However, the problem isn't a lack of social skills or not having the balls to approach, when I really want something I'll go get it and when I am in the mood to be social, I'm very magnetic and people will gravitate towards me, but the problem is that 90% of people totally just aren't interesting to me and hence I don't have the energy to entertain or be mr. personality....

Lets take today, I got opened up by 2 girls (niether ridiculously attractive, about average, one maybe a tad above) and niether time did I give anything back. One girl complimented my sweater and I just said tks and walked away, I had no genuine interest to talk to her... The next girl asked me 3 straight questions to which I gave 1 word answers and then threw her a bone with one question and she started yapping away for 5 minutes until I finally excused myself from her...

Now when I'm around people I find interesting, mannn they love me and I love them.
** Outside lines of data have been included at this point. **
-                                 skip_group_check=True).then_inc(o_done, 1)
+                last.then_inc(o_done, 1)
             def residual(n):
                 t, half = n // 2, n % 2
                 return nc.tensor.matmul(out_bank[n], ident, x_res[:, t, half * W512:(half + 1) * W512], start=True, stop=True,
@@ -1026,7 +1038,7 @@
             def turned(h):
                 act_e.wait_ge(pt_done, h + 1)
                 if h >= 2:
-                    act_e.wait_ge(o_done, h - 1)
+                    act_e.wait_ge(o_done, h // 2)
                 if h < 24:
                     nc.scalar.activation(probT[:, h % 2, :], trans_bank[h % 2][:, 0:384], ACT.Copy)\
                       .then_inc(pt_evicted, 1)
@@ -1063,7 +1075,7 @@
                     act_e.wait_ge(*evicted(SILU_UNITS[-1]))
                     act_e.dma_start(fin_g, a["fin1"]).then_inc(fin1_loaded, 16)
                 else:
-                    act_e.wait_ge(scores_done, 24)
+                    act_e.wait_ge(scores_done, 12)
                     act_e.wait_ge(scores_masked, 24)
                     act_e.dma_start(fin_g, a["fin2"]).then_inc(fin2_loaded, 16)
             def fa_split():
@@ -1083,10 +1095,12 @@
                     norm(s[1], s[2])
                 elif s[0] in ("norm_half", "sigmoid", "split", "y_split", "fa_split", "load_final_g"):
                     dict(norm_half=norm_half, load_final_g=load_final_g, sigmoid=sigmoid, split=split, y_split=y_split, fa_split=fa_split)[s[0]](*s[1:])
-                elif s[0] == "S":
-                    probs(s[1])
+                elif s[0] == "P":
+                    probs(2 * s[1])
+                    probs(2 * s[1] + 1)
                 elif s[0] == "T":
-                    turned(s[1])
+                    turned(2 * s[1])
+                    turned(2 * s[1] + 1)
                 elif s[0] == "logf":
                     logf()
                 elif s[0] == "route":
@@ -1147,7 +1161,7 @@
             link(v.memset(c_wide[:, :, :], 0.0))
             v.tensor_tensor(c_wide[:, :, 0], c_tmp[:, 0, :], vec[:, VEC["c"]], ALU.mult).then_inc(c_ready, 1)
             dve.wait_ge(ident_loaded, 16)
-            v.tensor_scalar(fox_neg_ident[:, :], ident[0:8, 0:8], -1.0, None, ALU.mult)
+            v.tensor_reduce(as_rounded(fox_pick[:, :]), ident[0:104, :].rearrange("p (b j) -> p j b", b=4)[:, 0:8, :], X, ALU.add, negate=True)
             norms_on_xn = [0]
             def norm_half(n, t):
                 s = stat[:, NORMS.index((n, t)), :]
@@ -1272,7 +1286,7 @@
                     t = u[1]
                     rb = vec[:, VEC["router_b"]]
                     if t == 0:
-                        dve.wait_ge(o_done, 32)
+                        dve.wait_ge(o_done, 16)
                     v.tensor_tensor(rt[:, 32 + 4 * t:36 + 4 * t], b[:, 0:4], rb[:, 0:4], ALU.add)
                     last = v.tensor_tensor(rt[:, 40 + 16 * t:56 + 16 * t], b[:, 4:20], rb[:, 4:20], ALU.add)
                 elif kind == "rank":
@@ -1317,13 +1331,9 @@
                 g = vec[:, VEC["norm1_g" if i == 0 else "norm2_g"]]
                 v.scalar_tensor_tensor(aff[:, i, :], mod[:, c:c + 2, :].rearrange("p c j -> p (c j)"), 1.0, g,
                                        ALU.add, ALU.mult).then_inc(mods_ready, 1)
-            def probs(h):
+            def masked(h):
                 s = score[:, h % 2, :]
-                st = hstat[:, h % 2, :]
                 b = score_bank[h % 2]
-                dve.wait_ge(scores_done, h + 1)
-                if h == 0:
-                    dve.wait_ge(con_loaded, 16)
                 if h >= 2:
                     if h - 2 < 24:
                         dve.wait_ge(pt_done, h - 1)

I befriended the quietest girl in my class and she's great, best personality i've ran into recently and we chill and talk and its awesome, I see her and i'm excited and want to give of myself, same with some other girls I used to talk to... when i'm interested, I'm $$$... I've held whole groups in awe when I'm interested and excited for wahtever reason, but if i'm not.. i'm just in another world and you could yabber at me for hours and I'll just sit there with a look like, "why ru talking to me?"

I actually felt today that I was an HB10 female the way I was acting around people who were just generally trying to talk to me, its like i've got a stick up my own ass and I'm trying to pull it out, but damnnn i get this feeling of total disinterest and almost arrogance, maybe it's developed during my gaming stage as this very attitude is the key to my success with women...

Although he seems to lack front: attracting people from the start ect...
I attract alot of people, but the problem is showing interest in them and even caring that I attracted them in the first place. I probably get opened by women at least once a day, but 99% of those women I just brush aside with a non-chalant attitude because I just could care less about interacting with anyone other than myself... i'm very self-centered I believe and I've just started noticing this...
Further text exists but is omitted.